** Work task **
Across all the entries below, how many lines mention the string "zero"? Respond with a single number.

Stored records
##########

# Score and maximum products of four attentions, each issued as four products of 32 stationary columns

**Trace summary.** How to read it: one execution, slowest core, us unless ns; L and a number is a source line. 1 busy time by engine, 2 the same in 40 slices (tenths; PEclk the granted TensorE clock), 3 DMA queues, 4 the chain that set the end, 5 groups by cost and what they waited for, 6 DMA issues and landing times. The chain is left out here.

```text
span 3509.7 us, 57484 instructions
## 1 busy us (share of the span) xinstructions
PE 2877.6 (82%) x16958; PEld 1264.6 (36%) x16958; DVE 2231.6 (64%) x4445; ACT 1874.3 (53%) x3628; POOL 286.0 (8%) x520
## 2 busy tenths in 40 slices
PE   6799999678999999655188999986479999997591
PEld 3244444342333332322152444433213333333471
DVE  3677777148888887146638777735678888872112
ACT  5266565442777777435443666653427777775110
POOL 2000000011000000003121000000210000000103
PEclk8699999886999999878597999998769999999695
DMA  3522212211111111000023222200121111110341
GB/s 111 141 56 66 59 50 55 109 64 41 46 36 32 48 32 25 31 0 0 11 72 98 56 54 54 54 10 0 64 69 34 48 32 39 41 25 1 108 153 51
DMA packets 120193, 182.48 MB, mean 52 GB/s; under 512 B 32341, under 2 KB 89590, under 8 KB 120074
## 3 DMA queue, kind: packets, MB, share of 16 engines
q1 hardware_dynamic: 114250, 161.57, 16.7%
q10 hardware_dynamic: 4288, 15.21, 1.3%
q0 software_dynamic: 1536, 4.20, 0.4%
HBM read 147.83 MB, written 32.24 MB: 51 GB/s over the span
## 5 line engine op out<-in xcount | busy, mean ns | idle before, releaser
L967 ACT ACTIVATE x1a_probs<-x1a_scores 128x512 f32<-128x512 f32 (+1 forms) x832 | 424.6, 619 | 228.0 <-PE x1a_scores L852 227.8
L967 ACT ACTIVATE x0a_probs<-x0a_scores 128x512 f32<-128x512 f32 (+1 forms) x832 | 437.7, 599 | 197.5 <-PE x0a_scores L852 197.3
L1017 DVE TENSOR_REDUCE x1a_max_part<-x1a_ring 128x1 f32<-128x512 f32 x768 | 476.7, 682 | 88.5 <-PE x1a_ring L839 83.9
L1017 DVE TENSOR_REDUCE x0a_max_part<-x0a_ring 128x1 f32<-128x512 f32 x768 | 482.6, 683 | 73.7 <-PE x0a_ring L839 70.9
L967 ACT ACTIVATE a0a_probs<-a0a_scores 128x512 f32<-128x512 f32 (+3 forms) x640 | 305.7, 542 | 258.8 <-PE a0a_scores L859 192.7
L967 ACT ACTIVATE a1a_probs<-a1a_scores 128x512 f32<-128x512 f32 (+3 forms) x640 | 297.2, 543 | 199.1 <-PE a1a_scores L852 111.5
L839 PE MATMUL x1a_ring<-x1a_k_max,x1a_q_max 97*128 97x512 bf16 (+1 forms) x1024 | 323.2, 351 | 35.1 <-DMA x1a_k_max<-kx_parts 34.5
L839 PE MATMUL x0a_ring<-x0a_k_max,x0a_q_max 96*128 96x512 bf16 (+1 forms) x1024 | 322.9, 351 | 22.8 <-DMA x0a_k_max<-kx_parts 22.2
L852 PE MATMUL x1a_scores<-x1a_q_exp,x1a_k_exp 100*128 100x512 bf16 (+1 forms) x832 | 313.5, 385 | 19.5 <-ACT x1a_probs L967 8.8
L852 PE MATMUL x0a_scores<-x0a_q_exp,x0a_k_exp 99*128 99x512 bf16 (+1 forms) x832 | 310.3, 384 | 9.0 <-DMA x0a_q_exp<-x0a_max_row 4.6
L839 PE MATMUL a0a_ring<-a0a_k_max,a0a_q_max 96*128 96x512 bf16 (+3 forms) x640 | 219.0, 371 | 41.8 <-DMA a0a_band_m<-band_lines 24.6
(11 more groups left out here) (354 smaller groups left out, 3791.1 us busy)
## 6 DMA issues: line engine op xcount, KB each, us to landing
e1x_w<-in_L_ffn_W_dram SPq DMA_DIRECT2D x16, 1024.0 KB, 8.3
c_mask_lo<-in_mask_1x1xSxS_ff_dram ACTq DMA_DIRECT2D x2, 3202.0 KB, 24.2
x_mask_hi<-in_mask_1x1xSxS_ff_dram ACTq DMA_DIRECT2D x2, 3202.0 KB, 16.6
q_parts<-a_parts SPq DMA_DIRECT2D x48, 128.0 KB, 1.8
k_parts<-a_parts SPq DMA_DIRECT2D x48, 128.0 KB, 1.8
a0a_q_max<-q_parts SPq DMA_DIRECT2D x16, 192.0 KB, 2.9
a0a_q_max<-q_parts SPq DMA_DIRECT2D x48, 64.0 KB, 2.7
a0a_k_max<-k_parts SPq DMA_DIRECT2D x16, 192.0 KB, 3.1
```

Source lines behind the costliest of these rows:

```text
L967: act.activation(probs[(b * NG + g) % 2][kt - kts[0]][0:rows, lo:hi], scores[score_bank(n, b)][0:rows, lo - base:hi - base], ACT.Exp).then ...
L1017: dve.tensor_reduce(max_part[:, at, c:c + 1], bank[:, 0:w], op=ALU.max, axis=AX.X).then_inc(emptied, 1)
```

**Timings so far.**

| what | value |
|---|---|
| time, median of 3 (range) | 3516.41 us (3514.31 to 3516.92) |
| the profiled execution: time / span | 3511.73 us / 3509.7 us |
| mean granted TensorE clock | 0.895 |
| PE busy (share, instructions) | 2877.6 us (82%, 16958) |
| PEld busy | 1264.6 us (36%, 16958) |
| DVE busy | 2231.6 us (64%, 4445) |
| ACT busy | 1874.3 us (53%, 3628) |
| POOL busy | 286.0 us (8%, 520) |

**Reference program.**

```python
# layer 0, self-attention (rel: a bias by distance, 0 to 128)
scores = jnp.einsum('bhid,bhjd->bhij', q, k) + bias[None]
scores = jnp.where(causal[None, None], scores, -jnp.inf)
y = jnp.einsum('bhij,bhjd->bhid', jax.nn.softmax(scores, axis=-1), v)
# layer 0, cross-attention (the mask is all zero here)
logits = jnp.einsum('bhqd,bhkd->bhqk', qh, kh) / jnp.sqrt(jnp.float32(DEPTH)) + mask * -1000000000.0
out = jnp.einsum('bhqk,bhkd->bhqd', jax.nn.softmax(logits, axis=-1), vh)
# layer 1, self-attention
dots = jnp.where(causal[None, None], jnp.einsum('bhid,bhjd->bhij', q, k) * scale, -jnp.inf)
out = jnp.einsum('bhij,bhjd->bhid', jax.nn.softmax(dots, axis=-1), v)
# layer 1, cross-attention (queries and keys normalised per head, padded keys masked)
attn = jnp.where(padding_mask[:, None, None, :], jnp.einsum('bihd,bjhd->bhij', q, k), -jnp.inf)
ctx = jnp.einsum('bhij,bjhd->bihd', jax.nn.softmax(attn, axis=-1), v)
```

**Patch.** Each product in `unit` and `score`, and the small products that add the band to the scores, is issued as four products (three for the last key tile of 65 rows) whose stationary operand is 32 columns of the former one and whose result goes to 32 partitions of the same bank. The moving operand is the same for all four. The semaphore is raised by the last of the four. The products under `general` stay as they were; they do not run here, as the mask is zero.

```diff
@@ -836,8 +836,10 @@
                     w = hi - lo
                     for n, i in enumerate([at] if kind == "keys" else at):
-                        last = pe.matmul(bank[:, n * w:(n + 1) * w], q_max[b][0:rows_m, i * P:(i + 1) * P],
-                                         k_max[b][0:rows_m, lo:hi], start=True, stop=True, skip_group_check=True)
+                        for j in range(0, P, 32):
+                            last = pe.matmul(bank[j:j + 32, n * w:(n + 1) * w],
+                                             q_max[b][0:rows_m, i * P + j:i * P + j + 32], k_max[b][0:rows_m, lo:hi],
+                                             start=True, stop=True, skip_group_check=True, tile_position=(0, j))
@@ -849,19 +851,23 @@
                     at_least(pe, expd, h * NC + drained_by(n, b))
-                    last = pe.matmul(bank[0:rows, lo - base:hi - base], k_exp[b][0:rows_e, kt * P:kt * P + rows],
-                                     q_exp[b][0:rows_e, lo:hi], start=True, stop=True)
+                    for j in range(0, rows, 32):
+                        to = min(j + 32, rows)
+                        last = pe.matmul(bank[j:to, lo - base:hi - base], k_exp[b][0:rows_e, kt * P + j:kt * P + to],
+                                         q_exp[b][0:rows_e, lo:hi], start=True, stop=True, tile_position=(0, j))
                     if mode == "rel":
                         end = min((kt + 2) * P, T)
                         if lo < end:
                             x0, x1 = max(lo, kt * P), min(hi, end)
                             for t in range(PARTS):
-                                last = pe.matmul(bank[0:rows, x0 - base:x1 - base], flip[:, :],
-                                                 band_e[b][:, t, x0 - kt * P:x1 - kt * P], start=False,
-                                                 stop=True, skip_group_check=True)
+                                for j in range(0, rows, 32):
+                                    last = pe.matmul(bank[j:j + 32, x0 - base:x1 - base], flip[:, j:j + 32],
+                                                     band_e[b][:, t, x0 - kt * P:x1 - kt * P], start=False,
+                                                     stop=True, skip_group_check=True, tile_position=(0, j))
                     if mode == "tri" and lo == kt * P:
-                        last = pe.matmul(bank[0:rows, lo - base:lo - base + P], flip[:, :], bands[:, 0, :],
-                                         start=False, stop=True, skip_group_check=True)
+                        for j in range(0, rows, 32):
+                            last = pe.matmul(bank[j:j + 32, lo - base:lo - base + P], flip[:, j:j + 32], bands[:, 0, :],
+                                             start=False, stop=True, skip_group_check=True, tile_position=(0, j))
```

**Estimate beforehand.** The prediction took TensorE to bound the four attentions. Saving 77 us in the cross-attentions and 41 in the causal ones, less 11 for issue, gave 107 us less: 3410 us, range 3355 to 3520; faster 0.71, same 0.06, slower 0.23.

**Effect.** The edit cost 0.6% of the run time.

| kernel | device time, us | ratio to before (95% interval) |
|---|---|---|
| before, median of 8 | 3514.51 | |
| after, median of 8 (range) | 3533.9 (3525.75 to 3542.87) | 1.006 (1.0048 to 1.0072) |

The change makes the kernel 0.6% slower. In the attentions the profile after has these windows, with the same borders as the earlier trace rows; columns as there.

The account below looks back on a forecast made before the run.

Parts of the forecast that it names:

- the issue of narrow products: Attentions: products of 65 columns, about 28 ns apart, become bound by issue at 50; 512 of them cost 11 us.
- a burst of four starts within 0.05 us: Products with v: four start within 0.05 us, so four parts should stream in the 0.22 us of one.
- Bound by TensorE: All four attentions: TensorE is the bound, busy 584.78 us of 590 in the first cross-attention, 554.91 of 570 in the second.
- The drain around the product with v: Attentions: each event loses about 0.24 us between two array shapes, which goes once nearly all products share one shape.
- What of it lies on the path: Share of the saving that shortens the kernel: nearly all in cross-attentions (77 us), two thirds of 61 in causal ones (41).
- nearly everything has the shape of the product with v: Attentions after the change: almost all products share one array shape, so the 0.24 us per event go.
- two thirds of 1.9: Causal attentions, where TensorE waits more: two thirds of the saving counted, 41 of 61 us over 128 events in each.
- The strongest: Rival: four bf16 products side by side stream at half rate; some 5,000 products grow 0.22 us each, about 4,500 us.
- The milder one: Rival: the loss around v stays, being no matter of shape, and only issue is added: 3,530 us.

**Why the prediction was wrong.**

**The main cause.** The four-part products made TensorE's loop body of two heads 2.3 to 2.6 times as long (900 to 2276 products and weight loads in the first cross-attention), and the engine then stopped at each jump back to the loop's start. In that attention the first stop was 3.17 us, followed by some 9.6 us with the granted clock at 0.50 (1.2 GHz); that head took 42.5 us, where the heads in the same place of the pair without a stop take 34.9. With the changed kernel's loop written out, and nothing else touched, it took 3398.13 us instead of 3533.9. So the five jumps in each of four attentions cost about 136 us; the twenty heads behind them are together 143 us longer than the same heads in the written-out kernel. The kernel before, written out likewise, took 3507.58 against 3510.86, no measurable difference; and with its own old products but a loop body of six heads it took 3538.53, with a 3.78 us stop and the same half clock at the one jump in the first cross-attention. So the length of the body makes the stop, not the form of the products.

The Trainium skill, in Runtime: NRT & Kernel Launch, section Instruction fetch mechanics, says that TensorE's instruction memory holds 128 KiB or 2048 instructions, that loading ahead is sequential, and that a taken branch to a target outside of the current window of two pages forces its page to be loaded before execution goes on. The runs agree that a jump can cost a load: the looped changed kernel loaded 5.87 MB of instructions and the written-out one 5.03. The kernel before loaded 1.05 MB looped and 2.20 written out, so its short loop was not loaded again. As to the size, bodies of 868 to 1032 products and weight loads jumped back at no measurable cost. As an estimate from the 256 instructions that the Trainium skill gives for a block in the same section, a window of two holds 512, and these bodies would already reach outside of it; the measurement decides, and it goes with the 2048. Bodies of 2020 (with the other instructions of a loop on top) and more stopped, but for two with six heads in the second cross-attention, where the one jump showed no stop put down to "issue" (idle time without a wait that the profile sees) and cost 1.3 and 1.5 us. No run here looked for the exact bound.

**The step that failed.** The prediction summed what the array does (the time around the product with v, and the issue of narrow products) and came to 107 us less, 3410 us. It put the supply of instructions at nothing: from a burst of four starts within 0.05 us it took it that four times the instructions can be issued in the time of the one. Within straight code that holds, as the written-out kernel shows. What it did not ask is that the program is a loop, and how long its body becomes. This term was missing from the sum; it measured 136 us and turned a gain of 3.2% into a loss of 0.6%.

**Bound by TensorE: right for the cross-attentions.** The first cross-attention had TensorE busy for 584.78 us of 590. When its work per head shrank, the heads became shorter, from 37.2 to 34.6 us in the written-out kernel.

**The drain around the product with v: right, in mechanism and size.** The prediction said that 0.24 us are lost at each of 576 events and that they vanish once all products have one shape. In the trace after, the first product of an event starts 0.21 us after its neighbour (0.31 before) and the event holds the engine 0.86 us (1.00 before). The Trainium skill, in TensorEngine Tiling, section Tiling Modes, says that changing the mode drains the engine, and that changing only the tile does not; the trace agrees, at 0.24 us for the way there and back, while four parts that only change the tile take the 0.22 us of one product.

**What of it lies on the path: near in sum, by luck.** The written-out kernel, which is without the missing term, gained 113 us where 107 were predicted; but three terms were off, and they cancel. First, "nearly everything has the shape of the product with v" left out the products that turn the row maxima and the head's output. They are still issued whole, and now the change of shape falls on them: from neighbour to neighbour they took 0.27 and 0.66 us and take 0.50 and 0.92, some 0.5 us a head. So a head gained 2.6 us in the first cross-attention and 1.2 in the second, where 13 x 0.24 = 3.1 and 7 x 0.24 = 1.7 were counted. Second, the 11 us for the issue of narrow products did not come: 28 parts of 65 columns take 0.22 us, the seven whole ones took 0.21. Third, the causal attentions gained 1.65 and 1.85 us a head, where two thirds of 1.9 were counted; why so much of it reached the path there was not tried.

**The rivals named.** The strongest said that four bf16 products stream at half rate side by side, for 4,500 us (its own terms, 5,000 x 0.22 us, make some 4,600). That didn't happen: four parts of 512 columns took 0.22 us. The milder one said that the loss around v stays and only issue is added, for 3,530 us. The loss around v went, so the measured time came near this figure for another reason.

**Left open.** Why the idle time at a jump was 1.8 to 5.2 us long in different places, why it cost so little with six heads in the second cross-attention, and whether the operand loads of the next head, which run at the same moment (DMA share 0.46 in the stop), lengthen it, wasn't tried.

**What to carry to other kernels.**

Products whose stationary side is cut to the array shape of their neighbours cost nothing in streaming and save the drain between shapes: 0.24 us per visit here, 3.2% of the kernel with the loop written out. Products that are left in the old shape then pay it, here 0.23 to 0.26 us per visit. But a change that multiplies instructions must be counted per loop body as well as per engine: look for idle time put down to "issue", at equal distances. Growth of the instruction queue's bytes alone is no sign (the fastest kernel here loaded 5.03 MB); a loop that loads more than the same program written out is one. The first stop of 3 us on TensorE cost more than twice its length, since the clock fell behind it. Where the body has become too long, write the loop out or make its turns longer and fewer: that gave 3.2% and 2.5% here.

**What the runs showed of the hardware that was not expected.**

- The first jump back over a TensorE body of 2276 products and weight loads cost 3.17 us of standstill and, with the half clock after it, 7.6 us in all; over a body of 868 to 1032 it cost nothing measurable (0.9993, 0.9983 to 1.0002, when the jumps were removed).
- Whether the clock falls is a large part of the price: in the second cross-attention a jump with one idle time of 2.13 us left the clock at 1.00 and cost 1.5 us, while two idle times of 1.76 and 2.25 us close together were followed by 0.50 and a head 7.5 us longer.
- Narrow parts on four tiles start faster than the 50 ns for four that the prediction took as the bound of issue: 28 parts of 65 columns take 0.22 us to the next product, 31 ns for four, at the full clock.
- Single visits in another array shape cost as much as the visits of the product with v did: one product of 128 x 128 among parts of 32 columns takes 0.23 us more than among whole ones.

##########

** Result for this exercise **
2